The year 2024 ended with a significant increase in the value of the loan and credit portfolio and a notable rise in newly issued obligations. By the end of the year, the total value of loans and credit obligations reached a record 760.6 billion PLN, reflecting a 5.5% year-over-year growth, according to a report by the Credit Information Bureau (BIK). Over the past 12 months, borrowers took out loans and credits worth 248.8 billion PLN, marking an increase of over 32% compared to 2023. Sales of most credit and loan products saw double-digit growth.
The highest demand was observed for cash loans and mortgage loans, with banks issuing 94.9 billion PLN and 87.1 billion PLN, respectively. These two products accounted for 73% of the total value of household financing in 2024.
“The ability to borrow and the demand for credit in 2025 will largely depend on macroeconomic factors such as wage levels, unemployment rates, inflation, and interest rates,” said Dr. Mariusz Cholewa, CEO of BIK.
Key Drivers of Growth in 2024
The year 2024 was notably better than previous periods for the credit and loan market. Most products saw high growth dynamics, with credit limits maintaining their 2023 levels. Despite persistently high interest rates and the absence of a new round of housing credit support programs, the year brought clear increases in the value of both outstanding loan portfolios and newly issued obligations.
“The value of new financing provided to clients in 2024 exceeded our expectations,” said Dr. Cholewa.
Key contributing factors included:
- Wage Growth: An 11% increase in wages enhanced creditworthiness and encouraged timely repayment of loans and non-bank credit obligations.
- Low Unemployment: A 5.1% unemployment rate bolstered financial security and drove higher demand for loans.
- Moderate Inflation: An annual inflation rate of 3.6% allowed for better portfolio management.
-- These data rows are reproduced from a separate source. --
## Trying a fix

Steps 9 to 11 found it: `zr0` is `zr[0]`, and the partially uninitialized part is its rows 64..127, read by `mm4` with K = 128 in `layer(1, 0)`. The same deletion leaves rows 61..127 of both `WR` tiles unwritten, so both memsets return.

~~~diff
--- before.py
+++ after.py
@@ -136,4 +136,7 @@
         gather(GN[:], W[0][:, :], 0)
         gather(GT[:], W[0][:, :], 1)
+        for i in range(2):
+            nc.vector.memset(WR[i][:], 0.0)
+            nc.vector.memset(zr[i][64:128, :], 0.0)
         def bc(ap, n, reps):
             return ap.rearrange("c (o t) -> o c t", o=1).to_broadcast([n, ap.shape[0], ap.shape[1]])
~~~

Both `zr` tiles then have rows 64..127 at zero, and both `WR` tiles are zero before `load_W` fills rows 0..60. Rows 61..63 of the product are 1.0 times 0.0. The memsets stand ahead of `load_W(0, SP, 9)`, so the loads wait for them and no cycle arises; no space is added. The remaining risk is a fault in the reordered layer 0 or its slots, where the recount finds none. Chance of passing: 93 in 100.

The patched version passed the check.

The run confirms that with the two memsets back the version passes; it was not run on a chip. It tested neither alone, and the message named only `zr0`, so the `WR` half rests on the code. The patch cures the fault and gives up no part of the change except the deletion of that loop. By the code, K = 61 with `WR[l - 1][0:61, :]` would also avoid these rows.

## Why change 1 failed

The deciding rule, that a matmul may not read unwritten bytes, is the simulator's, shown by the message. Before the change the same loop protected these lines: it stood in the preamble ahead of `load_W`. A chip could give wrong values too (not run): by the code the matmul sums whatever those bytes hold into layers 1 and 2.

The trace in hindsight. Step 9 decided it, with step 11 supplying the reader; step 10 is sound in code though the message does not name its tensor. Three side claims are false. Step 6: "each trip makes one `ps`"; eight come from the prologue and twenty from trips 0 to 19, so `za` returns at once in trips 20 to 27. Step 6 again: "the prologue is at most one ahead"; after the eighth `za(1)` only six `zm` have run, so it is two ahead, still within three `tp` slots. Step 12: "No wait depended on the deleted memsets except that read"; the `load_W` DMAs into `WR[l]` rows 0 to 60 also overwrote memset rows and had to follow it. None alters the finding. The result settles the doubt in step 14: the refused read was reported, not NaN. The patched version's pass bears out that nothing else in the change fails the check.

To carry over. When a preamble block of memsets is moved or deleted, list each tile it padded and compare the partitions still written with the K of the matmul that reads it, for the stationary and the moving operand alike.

- Stable Interest Rates: Although still high, stable rates facilitated consumer confidence and credit activity.
Record Loan and Credit Portfolio
The total value of private loans and credits reached a historic 760.6 billion PLN, an increase of 39.7 billion PLN compared to 2023. Mortgage loans accounted for the largest share at 68.9% (524.3 billion PLN), followed by cash loans at 22.8% (173.5 billion PLN).
Other credit products, such as installment loans (28.9 billion PLN), credit cards (13.9 billion PLN), and credit limits (9.1 billion PLN), played a smaller role. Non-bank cash loans reached 6.9 billion PLN, and purpose-specific loans totaled 2.6 billion PLN. The emerging Buy Now, Pay Later (BNPL) segment recorded an impressive 0.8 billion PLN by year-end.
Housing and Cash Loans Dominate
In 2024, the value of issued mortgage loans amounted to 87.1 billion PLN, a 36.1% year-over-year increase. Of this, 13.6 billion PLN stemmed from applications filed under the “Safe Mortgage 2%” program in 2023. Excluding this program, pure market-driven mortgage loans amounted to 73.5 billion PLN.
Cash loans reached 94.9 billion PLN, with a 28.6% year-over-year growth. A significant portion of high-value housing loans (above 600,000 PLN) grew by nearly 115%, driven by rising property prices and improved creditworthiness.
Non-Bank Loans and the BNPL Boom
Non-bank loan companies issued loans worth 21.7 billion PLN, a 49% year-over-year increase. BNPL services doubled their value to 10.7 billion PLN, marking a 101.8% year-over-year growth. This payment method, especially popular among younger consumers under 44 years old, has introduced new customers to the financial market.
Positive Outlook for 2025
Despite persistent inflation and high interest rates, the credit and loan market is expected to continue its upward trend in 2025. Key factors include low unemployment, rising incomes, and stable economic growth. BIK forecasts a 1.2% growth in mortgage sales to 88.2 billion PLN and a 5.9% increase in cash loan sales to 100.5 billion PLN.
The non-bank loan market is also expected to grow moderately, with cash loans forecasted to reach 15.9 billion PLN in 2025. Installment loans and purpose-specific loans are expected to see growth rates of 4.9% and 8.7%, respectively.
“The 2025 credit market holds promise for sustainable growth, driven by improving macroeconomic conditions and rising consumer confidence,” concluded Dr. Cholewa.